We are beginning to realize that the Earth's biosphere functions more like a self-regulating organism and that human activity that undermines the biochemical balance of the planet can lead to the catastrophic destabilization of the entire system. The spewing of massive amounts of carbon dioxide, methane and nitrous oxide into the atmosphere over the course of the First and Second Industrial Revolutions has done just that. The rising temperature from industrial emissions of global warming gases has now dramatically altered the Earth's hydrological cycle, throwing ecosystems into rapid decline and ushering in the sixth extinction event in the past 450 million years, with untold consequences for both human civilization and the future health of the planet.



A camel skeleton in the Tenere desert, Niger. (DeAgostini/Getty Images)

Humanity is quickly becoming aware that the biosphere is the indivisible overarching community to which we all belong and whose well-being is indispensable to assuring our own well-being as well as our survival. This dawning awareness comes with a new sense of responsibility -- living our individual and collective lives in our homes, businesses and communities in ways that advance the health of the larger biosphere. Children all over the world are learning about their "ecological footprint." They are coming to understand that everything we human beings do -- and for that matter every other creature -- leaves an ecological footprint that affects the well-being of some other human being or creature in some other part of the Earth's biosphere. They are connecting the dots and realizing that every creature is embedded in myriad symbiotic and synergistic relationships in ecosystems across the biosphere and that the proper functioning of the whole system depends on the sustainable relationships of each of the parts. A younger generation is learning that the biosphere is our planetary community, whose health and well-being determines our own.
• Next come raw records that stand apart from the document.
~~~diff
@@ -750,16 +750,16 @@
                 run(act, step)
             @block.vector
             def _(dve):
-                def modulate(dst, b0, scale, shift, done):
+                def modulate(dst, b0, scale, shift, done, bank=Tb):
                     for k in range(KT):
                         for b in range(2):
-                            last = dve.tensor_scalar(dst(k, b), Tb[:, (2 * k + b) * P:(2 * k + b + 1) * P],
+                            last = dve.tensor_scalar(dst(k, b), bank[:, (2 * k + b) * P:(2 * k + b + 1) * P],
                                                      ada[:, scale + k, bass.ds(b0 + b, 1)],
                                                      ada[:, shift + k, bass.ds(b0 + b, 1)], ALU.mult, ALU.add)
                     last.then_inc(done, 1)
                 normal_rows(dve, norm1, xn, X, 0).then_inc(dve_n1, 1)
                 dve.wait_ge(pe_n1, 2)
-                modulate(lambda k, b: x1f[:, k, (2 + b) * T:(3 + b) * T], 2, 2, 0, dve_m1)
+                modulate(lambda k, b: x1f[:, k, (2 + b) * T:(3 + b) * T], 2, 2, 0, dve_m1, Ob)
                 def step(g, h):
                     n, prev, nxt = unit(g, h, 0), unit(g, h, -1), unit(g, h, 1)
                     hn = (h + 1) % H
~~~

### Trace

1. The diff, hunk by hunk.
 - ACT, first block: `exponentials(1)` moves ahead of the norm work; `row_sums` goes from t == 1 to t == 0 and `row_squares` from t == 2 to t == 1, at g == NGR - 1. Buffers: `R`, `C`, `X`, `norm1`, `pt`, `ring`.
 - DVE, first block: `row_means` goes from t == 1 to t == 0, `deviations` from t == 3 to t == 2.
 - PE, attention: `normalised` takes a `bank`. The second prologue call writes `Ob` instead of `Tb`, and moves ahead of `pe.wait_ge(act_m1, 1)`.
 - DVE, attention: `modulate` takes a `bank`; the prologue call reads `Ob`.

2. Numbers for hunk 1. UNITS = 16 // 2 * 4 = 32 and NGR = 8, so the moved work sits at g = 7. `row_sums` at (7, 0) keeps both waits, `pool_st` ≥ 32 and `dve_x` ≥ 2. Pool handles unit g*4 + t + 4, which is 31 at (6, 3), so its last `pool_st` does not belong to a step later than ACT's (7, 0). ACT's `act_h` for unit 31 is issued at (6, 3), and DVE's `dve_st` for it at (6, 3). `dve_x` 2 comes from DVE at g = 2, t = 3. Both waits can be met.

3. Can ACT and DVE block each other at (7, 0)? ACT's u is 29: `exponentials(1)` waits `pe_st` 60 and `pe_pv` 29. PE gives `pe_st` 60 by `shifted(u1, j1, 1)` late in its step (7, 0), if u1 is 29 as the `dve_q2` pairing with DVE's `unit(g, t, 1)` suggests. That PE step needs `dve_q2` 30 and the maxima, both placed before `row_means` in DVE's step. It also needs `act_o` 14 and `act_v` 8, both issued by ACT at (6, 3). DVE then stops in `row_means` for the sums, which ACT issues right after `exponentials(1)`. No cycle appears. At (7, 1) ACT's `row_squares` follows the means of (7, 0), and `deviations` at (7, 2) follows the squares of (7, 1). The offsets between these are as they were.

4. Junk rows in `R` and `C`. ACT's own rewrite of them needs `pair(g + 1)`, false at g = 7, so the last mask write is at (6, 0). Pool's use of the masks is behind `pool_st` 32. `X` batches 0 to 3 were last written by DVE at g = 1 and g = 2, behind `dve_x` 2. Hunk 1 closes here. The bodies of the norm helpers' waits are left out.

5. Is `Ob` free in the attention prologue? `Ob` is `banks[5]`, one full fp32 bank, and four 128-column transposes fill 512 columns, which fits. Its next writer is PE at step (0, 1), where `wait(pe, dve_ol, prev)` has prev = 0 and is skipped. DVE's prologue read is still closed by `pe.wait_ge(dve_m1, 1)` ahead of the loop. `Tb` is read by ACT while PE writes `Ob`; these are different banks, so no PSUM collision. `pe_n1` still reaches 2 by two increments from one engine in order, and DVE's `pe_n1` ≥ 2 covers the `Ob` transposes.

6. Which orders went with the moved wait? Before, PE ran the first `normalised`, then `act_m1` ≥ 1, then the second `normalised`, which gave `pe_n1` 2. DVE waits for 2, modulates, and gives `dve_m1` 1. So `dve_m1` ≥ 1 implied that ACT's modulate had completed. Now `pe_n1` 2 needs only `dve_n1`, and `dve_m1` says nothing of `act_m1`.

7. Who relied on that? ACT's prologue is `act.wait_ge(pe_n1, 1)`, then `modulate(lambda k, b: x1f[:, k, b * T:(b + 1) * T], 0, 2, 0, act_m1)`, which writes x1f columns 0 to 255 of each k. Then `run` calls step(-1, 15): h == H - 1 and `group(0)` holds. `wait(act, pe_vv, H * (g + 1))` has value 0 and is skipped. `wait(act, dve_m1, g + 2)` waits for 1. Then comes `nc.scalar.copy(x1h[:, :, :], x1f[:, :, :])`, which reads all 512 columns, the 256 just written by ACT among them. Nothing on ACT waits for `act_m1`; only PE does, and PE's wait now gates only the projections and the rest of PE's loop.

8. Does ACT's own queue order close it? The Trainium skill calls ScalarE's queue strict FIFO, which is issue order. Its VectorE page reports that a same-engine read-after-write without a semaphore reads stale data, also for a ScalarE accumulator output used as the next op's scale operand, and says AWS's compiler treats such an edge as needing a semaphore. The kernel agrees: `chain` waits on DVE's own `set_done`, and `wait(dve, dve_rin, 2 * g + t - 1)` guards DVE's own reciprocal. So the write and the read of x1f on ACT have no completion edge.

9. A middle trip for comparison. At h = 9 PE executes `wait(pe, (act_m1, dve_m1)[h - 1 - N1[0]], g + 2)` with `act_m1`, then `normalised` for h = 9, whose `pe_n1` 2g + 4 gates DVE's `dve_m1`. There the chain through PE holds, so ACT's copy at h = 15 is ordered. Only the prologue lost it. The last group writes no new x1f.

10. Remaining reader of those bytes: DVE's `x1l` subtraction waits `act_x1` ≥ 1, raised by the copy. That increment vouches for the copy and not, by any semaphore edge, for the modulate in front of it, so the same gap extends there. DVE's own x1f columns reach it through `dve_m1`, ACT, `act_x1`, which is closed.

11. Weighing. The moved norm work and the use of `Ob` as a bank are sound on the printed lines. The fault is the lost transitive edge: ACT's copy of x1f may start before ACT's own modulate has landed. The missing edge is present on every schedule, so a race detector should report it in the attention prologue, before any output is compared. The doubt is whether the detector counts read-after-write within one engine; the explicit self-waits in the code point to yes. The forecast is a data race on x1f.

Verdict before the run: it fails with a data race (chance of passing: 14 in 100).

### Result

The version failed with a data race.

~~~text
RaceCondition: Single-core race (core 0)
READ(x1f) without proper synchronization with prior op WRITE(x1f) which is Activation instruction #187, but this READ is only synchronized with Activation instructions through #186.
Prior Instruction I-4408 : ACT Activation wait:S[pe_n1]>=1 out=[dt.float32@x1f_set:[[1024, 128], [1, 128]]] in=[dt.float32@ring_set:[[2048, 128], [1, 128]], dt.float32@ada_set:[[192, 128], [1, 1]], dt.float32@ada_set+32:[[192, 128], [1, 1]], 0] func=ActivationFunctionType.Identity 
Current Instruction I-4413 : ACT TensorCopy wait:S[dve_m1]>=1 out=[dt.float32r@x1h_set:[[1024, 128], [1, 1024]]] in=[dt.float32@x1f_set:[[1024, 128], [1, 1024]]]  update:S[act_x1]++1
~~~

Their newfound openness is tearing down the walls that have long divided people by gender, class, race, ethnicity and sexual orientation. Empathic sensitivity is expanding laterally as quickly as global networks are connecting everyone together. Hundreds of millions of human beings -- I suspect even several billion -- are beginning to experience "the other" as "one's self," as empathy becomes the ultimate litmus test of a truly democratic society. Millions of individuals, especially young people, are also beginning to extend their empathic drive to include our fellow creatures, from the penguins and polar bears adrift on the poles to the other endangered species inhabiting the few remaining pristine, wild ecosystems. The young are just beginning to glimpse the opportunity of forging an empathic civilization tucked inside a biosphere community. At this stage, much of the anticipation is more hope than expectation. Still, there is an unmistakable feeling of possibility in the air.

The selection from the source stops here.